USA TODAY International Edition
Obamacare repeal a headache for GOP
Health care changes cause major split within the party, slowing efforts to end it
WASHINGTON Republicans have vowed for years to repeal the Affordable Care Act, but now that they have a GOP president asking for a repeal bill, a massive divide within the party threatens to derail the efforts.
The drama spilled out into the open following Politico’s release last week of a health care plan that House Republican leadership reportedly was drafting. The draft plan included at least a halfdozen components that proved toxic for various segments of the Republican Party.
Conservatives in the House are rebelling against the draft bill, and Majority Whip Steve Scalise, R- La., dismissed the legislation as an old draft that GOP leaders never intended to advance. But it is not clear what legislation will get enough support of House Republicans to pass and still have a chance of moving through the much less conservative U. S. Senate.
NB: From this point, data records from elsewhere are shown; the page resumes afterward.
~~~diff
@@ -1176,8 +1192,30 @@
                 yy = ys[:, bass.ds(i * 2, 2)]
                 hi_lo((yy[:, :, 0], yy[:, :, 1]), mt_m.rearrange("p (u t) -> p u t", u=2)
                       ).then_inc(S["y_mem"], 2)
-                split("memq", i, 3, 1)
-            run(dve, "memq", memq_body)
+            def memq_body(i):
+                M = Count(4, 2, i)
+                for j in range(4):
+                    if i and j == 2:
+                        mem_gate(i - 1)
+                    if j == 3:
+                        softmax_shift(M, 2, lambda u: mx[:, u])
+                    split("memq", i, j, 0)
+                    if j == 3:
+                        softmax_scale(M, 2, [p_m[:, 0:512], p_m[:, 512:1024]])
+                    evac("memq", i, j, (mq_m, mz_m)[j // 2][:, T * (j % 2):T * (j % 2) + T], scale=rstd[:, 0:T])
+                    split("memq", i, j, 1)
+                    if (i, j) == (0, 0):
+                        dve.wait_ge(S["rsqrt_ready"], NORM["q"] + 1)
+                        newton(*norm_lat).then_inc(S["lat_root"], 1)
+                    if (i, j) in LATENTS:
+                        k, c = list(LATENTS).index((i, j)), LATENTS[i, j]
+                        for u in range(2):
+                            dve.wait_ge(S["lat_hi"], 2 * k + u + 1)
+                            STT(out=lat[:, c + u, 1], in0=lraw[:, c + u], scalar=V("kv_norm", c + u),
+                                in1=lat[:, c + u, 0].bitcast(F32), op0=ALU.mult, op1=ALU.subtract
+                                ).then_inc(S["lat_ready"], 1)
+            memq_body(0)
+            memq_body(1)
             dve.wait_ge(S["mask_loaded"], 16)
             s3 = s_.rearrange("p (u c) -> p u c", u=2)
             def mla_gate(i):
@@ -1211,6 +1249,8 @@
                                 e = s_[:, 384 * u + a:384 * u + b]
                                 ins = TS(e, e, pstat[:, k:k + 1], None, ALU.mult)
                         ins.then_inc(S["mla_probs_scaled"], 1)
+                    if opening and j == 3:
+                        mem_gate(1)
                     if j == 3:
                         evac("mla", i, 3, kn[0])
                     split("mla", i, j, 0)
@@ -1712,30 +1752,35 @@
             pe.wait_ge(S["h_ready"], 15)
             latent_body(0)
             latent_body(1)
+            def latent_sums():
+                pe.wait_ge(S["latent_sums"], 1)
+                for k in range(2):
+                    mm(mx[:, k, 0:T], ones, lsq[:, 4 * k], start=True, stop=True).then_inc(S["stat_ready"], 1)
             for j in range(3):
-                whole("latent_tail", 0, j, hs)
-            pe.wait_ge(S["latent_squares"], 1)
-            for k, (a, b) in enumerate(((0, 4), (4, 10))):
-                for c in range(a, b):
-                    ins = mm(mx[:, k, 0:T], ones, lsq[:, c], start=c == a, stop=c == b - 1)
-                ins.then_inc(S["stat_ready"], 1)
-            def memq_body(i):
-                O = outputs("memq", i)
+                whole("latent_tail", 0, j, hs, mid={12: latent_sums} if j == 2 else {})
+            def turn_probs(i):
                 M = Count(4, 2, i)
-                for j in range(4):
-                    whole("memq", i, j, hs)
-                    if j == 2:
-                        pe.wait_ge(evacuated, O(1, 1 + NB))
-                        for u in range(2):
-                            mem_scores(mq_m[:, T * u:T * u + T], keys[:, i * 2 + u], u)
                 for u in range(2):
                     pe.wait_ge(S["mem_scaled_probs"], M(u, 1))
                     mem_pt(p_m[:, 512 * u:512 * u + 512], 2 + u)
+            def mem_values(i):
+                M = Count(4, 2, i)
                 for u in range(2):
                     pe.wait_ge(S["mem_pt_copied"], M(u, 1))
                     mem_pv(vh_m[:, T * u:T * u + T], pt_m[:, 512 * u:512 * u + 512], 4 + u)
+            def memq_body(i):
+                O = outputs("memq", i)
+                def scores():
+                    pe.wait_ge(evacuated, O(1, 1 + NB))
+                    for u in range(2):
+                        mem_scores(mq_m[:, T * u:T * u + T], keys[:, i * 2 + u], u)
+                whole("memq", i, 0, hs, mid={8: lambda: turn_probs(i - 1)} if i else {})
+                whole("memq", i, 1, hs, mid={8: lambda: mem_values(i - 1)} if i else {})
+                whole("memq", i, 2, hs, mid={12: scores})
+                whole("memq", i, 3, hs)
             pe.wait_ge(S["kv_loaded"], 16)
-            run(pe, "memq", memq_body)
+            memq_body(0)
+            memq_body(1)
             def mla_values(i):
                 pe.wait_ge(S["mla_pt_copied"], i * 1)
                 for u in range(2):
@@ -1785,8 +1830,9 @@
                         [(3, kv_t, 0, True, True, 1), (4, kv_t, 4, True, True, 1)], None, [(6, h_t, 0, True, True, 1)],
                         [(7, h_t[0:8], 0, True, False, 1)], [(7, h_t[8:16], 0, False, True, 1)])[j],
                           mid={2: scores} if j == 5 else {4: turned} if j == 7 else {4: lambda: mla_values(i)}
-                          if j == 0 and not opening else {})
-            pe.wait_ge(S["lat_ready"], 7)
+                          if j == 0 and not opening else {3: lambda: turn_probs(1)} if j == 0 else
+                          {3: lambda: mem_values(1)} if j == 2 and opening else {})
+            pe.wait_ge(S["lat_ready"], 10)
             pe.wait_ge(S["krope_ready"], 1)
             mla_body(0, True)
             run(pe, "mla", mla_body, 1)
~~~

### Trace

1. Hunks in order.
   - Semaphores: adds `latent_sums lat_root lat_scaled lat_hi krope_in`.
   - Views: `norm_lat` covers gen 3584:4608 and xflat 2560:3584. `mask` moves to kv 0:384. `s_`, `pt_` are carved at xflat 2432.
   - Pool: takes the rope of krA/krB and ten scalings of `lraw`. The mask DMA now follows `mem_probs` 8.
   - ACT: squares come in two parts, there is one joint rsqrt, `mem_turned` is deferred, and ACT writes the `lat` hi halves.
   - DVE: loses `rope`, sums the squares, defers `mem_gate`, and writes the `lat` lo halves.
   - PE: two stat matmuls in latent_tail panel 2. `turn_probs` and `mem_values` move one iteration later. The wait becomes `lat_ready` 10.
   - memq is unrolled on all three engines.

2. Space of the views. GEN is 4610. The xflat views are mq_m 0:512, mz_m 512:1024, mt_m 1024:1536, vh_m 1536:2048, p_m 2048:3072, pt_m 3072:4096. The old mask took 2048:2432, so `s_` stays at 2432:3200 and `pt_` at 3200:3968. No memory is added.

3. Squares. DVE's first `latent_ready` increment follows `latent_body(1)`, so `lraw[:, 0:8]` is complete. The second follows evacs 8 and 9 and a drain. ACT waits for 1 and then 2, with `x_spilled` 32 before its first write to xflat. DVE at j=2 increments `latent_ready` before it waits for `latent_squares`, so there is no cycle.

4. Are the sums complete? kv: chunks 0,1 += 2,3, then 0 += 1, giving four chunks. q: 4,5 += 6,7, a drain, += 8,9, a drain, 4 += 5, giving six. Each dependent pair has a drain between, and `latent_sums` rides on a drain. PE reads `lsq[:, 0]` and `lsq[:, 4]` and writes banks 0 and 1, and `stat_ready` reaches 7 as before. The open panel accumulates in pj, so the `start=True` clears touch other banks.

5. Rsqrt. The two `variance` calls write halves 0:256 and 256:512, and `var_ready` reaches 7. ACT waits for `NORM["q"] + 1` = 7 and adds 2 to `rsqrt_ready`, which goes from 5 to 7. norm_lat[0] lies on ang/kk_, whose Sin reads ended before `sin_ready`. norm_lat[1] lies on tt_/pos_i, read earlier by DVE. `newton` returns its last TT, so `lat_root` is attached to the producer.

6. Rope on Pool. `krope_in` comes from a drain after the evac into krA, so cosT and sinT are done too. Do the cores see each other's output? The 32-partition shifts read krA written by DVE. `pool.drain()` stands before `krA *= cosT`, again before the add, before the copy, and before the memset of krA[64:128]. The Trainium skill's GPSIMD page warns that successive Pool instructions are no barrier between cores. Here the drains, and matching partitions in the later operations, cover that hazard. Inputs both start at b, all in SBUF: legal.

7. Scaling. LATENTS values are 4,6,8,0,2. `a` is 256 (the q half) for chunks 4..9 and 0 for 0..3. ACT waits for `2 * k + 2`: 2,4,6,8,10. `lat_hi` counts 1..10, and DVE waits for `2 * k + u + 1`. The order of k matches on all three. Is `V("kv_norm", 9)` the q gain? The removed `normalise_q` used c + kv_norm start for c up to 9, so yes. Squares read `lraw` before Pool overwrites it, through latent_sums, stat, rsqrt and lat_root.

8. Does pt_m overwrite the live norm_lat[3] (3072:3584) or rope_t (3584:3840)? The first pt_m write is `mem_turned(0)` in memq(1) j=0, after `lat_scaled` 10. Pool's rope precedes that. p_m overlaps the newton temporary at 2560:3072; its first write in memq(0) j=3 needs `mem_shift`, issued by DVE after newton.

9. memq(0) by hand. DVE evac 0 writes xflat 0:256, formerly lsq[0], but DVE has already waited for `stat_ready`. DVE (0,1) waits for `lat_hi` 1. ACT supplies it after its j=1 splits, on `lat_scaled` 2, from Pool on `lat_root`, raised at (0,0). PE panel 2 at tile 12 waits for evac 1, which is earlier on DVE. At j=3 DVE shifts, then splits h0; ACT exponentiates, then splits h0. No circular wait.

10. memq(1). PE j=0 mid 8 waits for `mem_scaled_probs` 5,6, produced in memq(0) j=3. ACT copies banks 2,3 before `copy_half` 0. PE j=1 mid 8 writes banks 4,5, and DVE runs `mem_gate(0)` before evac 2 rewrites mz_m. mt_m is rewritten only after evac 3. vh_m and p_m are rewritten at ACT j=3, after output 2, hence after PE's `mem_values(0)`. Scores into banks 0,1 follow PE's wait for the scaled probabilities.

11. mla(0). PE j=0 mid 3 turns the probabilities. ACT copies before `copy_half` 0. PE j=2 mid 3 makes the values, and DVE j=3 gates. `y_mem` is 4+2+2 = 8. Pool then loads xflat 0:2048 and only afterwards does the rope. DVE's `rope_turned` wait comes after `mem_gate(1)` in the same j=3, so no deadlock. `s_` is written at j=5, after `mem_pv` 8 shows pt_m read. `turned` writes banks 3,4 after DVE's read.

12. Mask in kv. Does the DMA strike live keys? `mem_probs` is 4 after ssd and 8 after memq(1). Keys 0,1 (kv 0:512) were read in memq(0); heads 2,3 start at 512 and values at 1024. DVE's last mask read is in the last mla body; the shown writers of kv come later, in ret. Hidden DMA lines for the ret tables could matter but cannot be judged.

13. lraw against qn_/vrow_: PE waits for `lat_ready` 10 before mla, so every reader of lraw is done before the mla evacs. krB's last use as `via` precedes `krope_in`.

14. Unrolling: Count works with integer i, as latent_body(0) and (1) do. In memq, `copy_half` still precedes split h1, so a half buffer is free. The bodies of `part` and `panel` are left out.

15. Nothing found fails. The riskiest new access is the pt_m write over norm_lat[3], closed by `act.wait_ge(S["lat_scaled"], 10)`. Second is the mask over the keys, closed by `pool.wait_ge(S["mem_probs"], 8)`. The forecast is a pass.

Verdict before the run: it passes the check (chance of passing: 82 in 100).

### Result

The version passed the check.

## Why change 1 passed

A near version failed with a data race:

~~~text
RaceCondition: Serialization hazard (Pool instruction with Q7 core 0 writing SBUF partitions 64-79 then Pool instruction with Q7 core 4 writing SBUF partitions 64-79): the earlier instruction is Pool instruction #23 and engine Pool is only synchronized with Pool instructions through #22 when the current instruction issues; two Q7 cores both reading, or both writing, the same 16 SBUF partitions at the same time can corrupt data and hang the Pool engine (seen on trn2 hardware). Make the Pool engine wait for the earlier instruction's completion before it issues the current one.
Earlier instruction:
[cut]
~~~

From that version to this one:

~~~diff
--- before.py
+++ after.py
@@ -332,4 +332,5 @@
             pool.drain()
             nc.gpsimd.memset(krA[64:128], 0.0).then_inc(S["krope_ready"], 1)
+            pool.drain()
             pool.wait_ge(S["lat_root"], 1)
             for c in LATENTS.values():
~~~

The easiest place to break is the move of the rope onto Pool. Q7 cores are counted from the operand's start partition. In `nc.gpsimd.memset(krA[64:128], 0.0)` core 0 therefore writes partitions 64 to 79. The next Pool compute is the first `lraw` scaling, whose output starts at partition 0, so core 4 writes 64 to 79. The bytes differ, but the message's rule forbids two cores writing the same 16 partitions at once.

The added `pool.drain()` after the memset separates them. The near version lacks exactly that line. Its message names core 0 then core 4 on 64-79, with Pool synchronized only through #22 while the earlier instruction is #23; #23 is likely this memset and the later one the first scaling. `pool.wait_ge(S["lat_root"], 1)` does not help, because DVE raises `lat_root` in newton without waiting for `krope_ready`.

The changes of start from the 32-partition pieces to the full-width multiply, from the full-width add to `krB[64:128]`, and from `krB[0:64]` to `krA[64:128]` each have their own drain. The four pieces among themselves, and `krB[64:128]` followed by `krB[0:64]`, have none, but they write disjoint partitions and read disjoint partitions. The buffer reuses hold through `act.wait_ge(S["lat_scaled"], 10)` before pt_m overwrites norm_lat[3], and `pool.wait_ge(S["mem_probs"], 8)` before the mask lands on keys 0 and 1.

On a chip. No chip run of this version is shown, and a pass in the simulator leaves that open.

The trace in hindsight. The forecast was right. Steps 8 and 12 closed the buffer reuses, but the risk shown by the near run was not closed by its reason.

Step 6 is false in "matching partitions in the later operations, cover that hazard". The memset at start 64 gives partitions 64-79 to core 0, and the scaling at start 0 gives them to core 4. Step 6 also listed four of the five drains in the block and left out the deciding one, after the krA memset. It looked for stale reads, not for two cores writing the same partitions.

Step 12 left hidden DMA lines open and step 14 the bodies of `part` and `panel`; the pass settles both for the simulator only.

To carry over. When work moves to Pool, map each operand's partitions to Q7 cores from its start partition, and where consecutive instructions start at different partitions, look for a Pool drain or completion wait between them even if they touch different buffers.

A core group of conservatives raised alarms on Monday and said they couldn’t vote for legislation because it relied on a “refundable tax credit” that would give people money in advance to buy health insurance. In theory, they’d pay the money back when they do their taxes, but conservatives worry it’ll end up turning into an entitlement program instead.
Rep. Mark Meadows, R- N. C., said that if Republicans introduced legislation similar to the draft, he wouldn’t vote for it. Meadows is chairman of the House Freedom Caucus, a group of roughly 40 hard- line conservatives who are not afraid to break with their party and have threatened to vote as a bloc to halt legislation in the past.
“In order to get it right, if we have to vote against a partial re- peal, a partial replacement, we believe that conservatives will understand that vote,” Meadows told USA TODAY.
Meadows was joined by Rep. Mark Walker of North Carolina, the chairman of the Republican Study Committee, a group of about 170 conservatives. Walker said he would advise his members to vote against the draft plan. Sens. Ted Cruz, R- Texas; Rand Paul, R- Ky.; and Mike Lee, R- Utah, also said they’d vote “no” on the legislation without changes.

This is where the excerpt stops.